Peivandi works to find analogy between the human body and these materials. She relates strongly to the tribal rugs that she has collected from many trips to Iran over the past decade, transported throughout the years to her various studios in Chicago and in the Vancouver area. These woven textiles hold cultural codes, of nomadic life in Iran and, more broadly, of women’s skill and struggle. They reflect Peivandi’s own experiences of travel and immigration, of moving away from traditional society into unfamiliar and often discomforting terrain.
The textiles press against, support and are supported by steel forms—a more aggressive material with architectural and military associations. For Peivandi, the steel represents fear and superiority. As a woman in Iran, she was denied access to metalworking, and now works to reclaim it—to create a closeness between her body and the metal, a harmony between fabric and steel.
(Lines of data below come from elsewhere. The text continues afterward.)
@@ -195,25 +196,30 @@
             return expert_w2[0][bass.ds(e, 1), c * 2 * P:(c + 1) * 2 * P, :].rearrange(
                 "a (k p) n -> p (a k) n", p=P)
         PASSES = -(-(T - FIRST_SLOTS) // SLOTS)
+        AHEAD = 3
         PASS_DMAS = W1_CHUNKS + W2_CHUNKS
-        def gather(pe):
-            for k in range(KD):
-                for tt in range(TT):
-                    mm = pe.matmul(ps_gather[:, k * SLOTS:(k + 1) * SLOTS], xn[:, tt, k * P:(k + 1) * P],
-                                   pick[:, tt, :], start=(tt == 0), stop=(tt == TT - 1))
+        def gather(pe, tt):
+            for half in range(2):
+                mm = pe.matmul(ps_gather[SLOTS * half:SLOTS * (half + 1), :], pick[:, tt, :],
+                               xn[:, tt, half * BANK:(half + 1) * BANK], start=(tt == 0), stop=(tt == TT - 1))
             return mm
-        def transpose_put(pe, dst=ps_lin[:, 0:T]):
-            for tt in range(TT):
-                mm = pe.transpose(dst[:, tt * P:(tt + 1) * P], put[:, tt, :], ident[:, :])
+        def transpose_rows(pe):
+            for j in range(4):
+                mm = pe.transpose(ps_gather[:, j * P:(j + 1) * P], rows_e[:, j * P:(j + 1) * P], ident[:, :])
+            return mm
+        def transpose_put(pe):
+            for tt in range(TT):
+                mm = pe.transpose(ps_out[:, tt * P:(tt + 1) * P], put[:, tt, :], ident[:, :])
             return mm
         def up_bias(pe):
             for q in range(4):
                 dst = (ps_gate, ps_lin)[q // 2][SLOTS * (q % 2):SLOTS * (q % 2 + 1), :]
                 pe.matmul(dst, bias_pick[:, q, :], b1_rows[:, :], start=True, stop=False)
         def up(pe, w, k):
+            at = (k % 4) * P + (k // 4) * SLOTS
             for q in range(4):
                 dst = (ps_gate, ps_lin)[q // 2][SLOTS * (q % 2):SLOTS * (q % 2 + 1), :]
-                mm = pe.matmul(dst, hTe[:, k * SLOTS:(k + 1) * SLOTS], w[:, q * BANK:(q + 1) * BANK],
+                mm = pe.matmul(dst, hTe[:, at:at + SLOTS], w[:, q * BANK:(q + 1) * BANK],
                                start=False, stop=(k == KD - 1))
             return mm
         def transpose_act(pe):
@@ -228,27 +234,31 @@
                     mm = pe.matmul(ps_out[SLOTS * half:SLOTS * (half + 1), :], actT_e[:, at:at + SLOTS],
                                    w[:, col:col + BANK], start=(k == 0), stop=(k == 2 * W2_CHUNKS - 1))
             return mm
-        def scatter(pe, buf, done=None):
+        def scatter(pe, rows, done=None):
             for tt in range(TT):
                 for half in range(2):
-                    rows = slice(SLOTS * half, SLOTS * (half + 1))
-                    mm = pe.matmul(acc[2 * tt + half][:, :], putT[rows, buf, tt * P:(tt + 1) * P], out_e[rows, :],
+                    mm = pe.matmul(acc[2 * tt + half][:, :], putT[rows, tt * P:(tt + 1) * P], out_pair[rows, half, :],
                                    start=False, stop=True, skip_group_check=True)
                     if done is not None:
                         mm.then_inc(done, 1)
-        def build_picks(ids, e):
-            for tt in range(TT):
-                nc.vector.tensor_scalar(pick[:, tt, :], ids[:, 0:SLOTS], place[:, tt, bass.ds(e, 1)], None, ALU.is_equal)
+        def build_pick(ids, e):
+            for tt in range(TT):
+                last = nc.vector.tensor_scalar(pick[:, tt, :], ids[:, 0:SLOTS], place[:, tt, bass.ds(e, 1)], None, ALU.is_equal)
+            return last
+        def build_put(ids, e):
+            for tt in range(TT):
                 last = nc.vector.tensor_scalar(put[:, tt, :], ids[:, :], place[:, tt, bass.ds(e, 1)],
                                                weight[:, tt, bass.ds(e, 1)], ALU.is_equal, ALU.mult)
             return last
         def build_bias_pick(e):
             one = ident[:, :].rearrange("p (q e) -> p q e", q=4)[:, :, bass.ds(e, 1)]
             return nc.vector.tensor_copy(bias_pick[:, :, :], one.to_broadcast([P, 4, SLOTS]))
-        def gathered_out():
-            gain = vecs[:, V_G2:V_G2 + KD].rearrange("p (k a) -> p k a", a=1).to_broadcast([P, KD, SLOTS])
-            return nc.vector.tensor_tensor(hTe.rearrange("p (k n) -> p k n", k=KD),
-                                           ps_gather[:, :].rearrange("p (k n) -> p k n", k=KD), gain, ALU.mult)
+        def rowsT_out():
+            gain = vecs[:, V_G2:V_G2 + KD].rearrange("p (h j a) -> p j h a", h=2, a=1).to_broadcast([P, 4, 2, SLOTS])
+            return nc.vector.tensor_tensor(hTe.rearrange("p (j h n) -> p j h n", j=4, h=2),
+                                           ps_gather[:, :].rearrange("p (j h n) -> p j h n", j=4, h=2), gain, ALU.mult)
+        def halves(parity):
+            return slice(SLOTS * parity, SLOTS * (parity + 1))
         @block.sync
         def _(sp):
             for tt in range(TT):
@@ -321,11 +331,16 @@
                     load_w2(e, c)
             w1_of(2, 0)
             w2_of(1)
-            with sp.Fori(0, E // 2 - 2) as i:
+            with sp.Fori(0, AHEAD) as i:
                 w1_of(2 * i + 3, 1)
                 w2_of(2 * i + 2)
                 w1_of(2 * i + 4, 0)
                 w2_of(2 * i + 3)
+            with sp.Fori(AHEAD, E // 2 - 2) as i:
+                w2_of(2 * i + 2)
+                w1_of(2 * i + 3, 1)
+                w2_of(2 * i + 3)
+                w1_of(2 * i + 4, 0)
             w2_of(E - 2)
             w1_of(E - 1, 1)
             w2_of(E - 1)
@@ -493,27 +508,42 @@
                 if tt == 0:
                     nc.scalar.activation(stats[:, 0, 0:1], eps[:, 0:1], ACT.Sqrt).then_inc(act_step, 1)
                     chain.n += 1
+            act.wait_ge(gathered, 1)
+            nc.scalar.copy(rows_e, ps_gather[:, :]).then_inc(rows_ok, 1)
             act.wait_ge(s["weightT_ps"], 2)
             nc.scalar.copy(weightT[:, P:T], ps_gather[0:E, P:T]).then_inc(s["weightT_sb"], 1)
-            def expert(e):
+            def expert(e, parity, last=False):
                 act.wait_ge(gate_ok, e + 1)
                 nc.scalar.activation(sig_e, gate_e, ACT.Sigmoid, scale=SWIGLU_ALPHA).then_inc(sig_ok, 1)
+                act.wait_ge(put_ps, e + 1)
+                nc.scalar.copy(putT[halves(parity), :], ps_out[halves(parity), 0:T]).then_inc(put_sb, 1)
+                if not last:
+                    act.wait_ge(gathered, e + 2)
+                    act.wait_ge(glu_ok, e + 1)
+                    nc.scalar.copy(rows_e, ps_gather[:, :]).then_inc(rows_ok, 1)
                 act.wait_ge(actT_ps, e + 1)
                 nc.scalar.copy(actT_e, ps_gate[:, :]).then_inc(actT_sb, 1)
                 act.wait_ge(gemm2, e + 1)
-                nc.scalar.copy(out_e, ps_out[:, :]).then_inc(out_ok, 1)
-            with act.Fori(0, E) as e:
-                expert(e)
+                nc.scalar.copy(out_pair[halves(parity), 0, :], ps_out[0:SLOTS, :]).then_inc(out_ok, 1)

Each angular plate has been shaped and folded by her own hands and exertion.
Through her practice, by working to establish a link between the body and these works, Peivandi creates common ground between her own body and the body of the individual. Embracing ideas of the body as object, the sculptures in Returning Tenderly Triumphant acknowledge the precarity of individual lives, in particular the lives of people from the Middle East. Through the intensity of Peivandi’s personal investment, however, the works champion grit and tenacity, each one representing a measurable triumph.